-- Opening Marker --
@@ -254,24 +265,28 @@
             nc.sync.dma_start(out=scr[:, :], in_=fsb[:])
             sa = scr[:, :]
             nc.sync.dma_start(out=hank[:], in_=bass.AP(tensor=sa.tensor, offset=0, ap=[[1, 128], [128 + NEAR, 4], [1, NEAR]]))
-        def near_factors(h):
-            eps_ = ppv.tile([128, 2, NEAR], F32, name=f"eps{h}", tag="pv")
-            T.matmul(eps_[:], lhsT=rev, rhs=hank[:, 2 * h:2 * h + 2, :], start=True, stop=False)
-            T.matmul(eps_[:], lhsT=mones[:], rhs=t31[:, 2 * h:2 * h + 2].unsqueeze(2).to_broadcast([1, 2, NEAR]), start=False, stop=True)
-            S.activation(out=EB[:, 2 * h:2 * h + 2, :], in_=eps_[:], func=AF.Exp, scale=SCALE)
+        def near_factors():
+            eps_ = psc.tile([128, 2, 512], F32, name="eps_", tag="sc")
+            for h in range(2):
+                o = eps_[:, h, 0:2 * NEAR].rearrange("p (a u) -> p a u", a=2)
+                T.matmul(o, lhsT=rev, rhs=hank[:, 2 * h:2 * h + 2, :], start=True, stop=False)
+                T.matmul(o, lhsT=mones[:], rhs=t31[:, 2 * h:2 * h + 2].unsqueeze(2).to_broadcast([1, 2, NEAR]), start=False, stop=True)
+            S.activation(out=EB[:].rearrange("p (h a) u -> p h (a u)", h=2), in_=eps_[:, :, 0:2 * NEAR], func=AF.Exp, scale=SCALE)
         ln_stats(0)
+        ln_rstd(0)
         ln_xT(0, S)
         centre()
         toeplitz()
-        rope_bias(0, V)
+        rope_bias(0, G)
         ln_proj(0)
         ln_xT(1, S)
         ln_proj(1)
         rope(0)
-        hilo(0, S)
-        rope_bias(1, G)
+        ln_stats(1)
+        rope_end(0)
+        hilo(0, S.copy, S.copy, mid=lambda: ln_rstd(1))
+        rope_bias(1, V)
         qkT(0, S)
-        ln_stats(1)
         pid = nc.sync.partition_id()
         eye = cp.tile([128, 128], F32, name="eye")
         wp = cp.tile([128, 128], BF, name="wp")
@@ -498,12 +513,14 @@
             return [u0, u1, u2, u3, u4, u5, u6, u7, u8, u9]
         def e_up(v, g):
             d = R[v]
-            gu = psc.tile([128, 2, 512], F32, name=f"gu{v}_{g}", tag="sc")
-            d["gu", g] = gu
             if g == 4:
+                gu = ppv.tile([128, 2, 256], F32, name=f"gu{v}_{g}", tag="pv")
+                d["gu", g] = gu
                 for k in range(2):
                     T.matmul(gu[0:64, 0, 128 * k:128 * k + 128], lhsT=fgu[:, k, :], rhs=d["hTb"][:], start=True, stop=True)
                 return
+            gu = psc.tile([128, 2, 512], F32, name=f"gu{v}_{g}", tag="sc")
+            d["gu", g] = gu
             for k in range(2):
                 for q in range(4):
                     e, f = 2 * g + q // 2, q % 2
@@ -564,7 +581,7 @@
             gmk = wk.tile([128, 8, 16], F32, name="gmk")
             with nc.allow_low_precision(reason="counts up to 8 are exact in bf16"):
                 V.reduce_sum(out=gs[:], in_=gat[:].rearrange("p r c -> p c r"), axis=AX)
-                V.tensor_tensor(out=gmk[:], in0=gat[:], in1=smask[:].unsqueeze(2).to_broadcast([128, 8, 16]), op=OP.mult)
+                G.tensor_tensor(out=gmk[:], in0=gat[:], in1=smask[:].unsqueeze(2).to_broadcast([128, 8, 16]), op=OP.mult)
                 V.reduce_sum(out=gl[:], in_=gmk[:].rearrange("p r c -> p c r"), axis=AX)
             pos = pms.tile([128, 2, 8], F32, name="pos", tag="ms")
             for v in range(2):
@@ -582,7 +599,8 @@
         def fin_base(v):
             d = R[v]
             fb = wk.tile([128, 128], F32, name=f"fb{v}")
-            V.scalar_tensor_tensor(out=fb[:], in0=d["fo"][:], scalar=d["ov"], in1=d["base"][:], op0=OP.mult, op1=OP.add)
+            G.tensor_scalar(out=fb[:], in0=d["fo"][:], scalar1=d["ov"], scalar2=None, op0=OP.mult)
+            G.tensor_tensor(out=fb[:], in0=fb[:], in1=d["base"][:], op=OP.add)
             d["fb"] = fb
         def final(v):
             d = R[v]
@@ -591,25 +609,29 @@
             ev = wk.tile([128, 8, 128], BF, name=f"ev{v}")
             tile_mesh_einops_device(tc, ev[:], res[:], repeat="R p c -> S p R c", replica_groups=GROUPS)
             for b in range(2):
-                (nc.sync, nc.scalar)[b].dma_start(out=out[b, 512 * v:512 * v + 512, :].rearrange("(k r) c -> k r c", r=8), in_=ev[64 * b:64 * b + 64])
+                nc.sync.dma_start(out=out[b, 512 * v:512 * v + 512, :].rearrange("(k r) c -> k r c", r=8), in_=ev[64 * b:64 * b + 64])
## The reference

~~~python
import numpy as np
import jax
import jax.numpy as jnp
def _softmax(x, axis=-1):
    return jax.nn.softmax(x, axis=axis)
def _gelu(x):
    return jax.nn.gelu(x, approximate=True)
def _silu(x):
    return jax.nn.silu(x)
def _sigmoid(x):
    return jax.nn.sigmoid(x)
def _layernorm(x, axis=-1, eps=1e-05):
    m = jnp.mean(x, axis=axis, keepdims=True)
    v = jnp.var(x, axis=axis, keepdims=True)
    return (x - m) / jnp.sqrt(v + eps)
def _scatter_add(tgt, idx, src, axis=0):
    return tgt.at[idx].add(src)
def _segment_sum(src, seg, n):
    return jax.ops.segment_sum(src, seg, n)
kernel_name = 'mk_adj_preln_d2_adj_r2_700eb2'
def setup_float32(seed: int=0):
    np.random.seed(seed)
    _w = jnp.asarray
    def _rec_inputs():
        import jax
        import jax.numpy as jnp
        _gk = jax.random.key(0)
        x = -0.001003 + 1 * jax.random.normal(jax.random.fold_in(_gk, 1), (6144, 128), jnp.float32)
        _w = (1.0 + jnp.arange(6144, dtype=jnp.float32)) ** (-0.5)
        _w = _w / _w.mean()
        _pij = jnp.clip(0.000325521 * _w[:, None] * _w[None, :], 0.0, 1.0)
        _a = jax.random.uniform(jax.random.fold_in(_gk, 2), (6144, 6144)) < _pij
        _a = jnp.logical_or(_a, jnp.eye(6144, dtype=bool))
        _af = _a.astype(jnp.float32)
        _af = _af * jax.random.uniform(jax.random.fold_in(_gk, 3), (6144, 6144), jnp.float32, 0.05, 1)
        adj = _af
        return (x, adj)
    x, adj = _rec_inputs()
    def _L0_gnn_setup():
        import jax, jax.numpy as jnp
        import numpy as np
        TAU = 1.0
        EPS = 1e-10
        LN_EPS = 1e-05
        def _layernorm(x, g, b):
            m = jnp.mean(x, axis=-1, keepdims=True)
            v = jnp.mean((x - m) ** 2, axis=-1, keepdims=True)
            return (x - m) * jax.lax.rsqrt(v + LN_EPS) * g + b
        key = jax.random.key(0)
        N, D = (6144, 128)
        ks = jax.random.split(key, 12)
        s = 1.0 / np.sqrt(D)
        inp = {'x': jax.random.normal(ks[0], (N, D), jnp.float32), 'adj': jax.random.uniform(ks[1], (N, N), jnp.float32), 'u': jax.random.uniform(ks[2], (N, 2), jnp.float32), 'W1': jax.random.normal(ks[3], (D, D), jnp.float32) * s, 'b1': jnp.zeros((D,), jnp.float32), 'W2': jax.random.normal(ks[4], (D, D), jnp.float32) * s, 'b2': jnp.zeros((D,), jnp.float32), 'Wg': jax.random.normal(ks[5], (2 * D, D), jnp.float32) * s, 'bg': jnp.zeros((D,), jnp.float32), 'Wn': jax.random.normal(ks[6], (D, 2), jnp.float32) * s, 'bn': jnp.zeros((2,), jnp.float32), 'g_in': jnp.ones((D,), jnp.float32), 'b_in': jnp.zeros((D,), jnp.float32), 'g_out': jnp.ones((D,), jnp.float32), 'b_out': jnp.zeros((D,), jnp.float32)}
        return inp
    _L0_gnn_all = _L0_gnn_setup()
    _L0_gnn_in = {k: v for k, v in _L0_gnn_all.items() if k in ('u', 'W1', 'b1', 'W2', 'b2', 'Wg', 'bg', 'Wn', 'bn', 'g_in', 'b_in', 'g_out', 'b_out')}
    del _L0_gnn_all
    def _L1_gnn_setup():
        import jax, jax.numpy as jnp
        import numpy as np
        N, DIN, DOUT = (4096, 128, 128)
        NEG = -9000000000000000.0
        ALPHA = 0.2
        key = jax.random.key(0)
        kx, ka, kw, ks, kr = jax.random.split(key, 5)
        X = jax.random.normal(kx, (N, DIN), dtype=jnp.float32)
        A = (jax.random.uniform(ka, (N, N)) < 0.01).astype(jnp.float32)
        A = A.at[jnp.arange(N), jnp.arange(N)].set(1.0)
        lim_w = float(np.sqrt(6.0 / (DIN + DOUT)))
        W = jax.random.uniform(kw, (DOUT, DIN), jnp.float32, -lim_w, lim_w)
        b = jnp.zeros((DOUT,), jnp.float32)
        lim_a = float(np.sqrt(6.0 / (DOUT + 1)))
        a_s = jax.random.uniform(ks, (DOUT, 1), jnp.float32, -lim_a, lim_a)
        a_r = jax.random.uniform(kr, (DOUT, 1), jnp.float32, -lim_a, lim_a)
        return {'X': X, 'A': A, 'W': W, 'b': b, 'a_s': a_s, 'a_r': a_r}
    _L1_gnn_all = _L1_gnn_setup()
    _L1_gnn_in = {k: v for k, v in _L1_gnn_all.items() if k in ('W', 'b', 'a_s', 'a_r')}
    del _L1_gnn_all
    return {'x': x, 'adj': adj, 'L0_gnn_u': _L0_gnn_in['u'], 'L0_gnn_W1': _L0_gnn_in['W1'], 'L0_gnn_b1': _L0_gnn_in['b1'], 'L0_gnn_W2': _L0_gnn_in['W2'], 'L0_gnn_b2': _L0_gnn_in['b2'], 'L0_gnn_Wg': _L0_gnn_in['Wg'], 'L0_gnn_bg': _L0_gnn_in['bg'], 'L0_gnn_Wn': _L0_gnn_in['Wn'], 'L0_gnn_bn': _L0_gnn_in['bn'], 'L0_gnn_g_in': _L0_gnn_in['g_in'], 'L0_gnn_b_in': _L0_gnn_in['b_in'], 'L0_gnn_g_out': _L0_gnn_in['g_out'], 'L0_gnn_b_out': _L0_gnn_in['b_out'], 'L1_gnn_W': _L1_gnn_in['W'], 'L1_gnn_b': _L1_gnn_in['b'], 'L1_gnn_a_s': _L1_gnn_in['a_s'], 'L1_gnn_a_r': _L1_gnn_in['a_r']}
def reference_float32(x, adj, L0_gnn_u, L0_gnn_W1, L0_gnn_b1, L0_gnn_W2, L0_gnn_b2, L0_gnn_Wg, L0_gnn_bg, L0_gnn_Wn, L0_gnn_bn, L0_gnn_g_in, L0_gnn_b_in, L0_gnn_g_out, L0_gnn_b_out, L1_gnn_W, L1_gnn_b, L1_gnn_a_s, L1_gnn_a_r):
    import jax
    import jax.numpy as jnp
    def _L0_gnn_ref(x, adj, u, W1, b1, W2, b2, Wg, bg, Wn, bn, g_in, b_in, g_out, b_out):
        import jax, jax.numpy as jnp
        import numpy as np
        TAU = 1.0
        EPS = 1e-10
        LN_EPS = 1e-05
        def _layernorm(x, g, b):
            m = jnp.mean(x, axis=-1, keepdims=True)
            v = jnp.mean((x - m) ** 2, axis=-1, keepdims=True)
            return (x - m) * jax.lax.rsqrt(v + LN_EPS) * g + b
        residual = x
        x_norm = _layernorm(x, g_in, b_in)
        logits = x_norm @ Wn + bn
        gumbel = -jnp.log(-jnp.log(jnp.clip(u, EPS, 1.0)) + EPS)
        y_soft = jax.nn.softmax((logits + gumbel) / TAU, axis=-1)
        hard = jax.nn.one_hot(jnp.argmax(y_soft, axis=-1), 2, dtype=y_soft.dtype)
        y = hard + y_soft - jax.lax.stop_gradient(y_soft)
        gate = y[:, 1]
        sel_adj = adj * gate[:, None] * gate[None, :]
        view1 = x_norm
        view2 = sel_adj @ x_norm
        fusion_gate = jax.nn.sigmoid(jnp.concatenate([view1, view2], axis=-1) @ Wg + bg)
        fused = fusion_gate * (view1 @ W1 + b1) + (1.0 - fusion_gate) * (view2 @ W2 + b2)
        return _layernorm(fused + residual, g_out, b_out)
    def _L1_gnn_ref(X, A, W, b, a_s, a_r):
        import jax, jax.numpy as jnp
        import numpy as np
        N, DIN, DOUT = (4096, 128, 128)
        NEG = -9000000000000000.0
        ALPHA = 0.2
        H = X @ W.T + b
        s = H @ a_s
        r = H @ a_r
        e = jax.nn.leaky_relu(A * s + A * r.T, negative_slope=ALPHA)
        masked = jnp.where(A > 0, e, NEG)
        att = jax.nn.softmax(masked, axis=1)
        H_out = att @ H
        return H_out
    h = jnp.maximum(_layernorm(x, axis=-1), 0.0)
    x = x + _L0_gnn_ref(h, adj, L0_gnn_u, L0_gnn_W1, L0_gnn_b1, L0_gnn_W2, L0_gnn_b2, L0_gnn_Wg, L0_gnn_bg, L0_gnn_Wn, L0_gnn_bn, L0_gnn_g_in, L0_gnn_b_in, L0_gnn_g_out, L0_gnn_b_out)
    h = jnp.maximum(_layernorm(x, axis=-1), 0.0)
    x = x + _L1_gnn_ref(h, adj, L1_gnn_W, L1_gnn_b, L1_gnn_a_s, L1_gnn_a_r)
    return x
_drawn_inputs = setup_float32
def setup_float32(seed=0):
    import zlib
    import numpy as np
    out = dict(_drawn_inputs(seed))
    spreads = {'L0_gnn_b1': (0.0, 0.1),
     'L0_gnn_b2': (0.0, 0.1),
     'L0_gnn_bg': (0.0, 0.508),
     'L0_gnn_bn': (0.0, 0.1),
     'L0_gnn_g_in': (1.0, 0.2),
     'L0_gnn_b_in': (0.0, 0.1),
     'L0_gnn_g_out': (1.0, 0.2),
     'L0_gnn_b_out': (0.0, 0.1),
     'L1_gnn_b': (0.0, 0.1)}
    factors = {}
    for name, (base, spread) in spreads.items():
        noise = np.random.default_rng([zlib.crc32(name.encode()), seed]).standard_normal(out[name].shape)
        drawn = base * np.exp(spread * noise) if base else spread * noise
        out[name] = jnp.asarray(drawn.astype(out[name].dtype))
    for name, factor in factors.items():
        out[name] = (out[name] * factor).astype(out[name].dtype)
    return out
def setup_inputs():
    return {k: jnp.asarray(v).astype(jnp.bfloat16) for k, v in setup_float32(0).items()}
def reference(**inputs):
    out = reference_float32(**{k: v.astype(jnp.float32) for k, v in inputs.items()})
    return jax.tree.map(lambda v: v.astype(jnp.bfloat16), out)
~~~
-- Closing Marker --
→ **What the task asks**
Your response should be each line that includes the word "fused", copied from the records.

→ **Answer to this problem**
        fused = fusion_gate * (view1 @ W1 + b1) + (1.0 - fusion_gate) * (view2 @ W2 + b2)
        return _layernorm(fused + residual, g_out, b_out)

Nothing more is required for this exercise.